Check each line of the data below for the word "bgsd", then extract the ones that have it.
::: DATA FOR THE TASK
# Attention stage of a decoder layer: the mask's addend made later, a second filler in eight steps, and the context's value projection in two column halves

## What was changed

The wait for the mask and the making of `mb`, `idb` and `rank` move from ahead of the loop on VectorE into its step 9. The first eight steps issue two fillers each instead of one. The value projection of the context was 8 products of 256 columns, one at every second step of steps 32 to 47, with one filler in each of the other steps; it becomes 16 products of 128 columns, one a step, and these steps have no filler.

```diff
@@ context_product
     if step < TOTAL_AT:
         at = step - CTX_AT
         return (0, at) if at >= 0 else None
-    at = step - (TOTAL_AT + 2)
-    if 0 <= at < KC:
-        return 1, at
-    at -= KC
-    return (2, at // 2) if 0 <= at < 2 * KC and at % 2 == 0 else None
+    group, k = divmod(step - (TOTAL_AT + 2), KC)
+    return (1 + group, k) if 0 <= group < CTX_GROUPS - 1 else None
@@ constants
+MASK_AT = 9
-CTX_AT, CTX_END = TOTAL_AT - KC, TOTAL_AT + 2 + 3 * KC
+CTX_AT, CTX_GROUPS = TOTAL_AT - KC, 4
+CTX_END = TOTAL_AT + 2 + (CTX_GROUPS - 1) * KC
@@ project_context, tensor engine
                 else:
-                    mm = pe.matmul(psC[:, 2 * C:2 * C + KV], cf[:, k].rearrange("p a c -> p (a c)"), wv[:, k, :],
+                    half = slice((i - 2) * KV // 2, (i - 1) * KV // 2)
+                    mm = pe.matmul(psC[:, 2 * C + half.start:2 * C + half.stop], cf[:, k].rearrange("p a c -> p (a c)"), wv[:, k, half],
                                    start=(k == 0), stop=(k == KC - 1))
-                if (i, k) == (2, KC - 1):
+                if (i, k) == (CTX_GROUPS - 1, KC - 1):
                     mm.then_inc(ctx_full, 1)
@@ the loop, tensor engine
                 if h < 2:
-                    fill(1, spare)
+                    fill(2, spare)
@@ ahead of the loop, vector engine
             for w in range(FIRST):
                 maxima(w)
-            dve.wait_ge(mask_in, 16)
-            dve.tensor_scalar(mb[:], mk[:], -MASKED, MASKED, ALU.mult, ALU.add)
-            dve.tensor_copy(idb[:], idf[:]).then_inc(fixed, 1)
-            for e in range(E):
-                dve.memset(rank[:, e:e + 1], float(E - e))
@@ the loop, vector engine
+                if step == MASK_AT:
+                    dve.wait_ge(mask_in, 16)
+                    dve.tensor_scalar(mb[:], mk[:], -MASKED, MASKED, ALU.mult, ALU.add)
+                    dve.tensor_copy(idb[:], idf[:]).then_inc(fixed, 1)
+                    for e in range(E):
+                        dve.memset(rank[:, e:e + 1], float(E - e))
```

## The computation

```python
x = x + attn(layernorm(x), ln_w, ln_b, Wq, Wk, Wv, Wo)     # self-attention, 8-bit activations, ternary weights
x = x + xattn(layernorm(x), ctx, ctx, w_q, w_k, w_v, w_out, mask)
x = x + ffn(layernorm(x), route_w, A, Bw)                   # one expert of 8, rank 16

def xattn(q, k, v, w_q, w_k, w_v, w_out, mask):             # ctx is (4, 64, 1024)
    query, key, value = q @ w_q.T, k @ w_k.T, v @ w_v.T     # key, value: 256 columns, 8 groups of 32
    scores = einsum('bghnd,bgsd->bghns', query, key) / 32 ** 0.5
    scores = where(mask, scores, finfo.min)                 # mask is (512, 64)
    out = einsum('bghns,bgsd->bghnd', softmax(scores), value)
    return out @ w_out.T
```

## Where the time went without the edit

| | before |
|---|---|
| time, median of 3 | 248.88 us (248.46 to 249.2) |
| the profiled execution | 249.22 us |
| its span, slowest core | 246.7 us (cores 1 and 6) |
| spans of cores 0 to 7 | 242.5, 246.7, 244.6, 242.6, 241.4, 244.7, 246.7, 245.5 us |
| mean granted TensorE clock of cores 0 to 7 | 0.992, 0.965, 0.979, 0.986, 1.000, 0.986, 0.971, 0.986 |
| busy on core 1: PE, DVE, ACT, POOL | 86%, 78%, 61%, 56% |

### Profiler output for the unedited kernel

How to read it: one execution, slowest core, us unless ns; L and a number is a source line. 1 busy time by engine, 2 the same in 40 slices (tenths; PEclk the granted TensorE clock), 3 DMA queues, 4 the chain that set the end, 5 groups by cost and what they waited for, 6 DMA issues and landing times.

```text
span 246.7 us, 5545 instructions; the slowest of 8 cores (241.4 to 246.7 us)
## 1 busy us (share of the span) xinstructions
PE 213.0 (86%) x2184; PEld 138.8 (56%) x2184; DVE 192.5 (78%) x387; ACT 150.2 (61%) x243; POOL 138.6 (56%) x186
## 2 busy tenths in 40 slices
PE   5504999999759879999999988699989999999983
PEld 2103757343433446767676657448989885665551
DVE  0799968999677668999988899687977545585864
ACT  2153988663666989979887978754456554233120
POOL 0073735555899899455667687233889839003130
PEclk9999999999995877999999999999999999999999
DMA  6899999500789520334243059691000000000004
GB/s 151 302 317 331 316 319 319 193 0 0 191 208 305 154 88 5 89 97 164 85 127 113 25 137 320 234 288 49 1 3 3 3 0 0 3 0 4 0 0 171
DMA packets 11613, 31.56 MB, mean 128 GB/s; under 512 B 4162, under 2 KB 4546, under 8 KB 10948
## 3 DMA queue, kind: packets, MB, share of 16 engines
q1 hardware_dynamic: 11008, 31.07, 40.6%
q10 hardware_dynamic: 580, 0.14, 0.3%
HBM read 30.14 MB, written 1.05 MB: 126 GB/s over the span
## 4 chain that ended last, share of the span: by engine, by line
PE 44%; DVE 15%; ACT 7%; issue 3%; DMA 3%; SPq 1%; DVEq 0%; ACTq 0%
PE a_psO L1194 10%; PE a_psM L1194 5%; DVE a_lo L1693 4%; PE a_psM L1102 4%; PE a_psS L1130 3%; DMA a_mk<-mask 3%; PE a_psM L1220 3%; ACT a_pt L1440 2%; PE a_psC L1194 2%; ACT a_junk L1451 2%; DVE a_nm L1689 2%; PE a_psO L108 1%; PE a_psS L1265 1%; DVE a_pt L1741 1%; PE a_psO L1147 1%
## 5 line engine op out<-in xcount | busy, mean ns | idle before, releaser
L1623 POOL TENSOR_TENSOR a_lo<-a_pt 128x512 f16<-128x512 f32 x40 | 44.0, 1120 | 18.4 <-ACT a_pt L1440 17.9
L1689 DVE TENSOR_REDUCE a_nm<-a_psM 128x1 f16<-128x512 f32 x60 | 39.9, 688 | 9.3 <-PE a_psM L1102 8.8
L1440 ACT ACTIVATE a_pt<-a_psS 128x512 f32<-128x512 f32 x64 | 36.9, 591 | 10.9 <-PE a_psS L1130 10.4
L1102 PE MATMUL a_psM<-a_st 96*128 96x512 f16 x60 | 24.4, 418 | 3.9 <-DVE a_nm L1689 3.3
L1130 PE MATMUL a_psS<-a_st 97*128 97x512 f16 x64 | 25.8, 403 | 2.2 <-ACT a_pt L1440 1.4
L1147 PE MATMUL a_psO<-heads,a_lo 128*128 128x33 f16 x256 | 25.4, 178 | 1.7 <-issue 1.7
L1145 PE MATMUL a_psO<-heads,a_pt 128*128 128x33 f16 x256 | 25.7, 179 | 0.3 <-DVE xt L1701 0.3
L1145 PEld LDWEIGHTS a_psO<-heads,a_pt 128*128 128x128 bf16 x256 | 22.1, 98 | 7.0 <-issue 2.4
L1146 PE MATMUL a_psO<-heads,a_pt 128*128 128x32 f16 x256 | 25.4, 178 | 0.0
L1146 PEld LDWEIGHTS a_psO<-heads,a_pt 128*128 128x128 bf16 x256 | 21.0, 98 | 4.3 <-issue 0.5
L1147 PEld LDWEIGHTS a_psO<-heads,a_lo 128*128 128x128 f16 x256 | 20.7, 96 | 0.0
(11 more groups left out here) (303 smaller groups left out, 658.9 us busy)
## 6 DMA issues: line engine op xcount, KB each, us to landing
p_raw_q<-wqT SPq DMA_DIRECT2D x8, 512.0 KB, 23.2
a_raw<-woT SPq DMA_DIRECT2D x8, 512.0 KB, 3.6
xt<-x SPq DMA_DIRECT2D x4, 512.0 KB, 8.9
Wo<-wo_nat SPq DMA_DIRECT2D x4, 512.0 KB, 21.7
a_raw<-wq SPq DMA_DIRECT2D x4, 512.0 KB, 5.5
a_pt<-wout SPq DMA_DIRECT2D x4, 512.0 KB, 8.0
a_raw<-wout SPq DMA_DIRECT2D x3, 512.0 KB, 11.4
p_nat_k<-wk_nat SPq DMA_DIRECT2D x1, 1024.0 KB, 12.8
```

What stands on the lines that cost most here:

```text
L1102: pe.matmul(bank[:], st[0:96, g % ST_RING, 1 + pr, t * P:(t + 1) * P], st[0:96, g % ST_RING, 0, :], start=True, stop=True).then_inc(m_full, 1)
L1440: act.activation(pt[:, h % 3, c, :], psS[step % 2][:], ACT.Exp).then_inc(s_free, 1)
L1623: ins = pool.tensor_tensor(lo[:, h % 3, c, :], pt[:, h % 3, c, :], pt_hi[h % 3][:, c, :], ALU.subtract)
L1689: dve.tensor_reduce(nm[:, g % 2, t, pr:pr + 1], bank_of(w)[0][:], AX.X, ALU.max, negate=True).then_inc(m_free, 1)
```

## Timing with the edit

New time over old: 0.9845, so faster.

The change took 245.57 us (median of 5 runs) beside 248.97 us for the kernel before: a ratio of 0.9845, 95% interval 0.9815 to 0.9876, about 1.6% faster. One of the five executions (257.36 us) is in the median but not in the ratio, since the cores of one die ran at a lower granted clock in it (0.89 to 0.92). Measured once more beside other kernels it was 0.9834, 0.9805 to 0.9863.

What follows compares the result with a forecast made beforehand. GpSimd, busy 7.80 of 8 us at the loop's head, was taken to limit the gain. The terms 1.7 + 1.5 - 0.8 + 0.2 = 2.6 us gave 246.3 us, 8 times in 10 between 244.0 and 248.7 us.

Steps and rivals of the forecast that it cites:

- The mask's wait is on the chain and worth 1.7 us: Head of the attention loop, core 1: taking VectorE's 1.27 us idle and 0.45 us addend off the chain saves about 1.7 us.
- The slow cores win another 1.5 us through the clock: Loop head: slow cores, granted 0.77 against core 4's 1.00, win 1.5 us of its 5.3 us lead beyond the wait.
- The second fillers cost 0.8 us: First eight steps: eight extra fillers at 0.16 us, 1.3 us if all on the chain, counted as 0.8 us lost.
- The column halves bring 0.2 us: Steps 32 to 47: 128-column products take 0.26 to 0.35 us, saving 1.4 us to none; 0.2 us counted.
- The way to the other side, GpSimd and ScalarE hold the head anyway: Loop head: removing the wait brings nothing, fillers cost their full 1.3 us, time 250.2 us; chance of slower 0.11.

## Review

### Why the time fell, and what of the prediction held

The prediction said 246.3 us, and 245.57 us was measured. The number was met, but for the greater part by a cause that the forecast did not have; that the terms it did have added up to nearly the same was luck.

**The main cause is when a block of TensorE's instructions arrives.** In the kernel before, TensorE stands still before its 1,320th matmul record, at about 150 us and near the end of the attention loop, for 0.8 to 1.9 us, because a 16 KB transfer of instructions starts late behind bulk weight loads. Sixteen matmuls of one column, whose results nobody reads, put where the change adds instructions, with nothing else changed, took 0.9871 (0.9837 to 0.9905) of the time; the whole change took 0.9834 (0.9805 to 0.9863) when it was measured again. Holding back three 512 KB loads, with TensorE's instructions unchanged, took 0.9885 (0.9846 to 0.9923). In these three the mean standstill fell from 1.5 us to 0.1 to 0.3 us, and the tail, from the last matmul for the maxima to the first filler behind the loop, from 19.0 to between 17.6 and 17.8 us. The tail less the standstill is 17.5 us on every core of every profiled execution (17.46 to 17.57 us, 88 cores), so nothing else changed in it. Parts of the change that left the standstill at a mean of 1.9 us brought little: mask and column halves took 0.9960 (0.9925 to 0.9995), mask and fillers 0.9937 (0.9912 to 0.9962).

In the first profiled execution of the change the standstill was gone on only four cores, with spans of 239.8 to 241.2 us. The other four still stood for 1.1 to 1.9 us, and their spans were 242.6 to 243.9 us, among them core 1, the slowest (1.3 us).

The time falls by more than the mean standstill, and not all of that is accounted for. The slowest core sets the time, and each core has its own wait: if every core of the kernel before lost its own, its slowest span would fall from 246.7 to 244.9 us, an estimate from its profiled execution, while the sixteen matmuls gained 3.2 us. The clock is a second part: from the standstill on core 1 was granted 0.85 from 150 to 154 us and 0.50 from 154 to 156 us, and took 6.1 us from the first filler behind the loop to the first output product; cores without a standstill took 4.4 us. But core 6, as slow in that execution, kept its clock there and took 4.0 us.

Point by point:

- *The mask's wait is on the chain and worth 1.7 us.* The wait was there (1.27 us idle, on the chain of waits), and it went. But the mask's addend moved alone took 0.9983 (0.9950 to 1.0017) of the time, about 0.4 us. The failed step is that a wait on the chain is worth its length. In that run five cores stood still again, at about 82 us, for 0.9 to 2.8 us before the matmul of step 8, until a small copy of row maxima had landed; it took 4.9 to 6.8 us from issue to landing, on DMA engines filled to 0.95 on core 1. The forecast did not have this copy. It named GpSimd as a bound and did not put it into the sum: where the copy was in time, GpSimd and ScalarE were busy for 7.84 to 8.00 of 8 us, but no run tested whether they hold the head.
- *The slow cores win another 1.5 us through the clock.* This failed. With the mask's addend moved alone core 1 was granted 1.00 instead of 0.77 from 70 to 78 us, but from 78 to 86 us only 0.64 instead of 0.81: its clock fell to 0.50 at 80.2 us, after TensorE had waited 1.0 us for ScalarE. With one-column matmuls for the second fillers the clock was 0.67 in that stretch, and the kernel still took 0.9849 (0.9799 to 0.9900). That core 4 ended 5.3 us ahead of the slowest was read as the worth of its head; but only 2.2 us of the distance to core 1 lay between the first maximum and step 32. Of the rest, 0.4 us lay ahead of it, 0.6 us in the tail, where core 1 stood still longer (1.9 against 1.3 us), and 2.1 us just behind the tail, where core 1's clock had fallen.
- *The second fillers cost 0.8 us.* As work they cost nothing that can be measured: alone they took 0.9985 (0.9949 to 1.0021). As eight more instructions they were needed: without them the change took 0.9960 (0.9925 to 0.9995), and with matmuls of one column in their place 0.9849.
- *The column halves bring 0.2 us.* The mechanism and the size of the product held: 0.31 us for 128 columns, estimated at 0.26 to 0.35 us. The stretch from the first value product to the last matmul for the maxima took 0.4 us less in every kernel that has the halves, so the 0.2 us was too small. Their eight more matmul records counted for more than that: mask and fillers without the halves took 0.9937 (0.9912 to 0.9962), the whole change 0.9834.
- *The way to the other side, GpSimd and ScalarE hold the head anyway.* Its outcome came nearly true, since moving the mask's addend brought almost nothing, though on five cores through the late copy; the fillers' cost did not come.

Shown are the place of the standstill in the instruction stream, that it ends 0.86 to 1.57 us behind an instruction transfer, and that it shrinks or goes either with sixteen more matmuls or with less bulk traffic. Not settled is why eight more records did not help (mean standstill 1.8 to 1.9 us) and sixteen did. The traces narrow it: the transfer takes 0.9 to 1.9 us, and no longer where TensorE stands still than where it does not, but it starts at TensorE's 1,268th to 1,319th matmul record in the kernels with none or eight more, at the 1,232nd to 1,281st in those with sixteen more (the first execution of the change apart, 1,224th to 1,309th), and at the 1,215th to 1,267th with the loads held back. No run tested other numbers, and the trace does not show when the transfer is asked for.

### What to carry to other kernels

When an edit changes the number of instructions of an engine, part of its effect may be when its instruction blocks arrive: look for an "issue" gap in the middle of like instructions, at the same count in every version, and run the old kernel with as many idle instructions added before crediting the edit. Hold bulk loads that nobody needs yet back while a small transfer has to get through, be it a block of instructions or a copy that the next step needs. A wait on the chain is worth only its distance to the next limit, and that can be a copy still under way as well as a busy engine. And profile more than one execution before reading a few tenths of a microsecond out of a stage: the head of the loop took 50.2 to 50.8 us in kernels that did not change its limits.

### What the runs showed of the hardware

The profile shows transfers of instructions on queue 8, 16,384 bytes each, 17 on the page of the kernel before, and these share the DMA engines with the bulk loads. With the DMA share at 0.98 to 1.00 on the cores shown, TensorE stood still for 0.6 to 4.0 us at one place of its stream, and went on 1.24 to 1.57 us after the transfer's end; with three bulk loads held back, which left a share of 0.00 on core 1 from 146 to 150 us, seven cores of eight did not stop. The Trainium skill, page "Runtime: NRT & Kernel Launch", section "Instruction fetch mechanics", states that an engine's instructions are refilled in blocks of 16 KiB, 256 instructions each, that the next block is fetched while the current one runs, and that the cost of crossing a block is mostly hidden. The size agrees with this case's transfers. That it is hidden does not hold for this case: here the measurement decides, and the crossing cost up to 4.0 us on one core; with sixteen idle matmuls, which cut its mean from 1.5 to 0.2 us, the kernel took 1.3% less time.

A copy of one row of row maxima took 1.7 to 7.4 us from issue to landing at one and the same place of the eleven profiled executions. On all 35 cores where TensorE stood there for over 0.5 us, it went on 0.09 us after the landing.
::::::
WRITTEN REPLY:
    scores = einsum('bghnd,bgsd->bghns', query, key) / 32 ** 0.5
    out = einsum('bghns,bgsd->bghnd', softmax(scores), value)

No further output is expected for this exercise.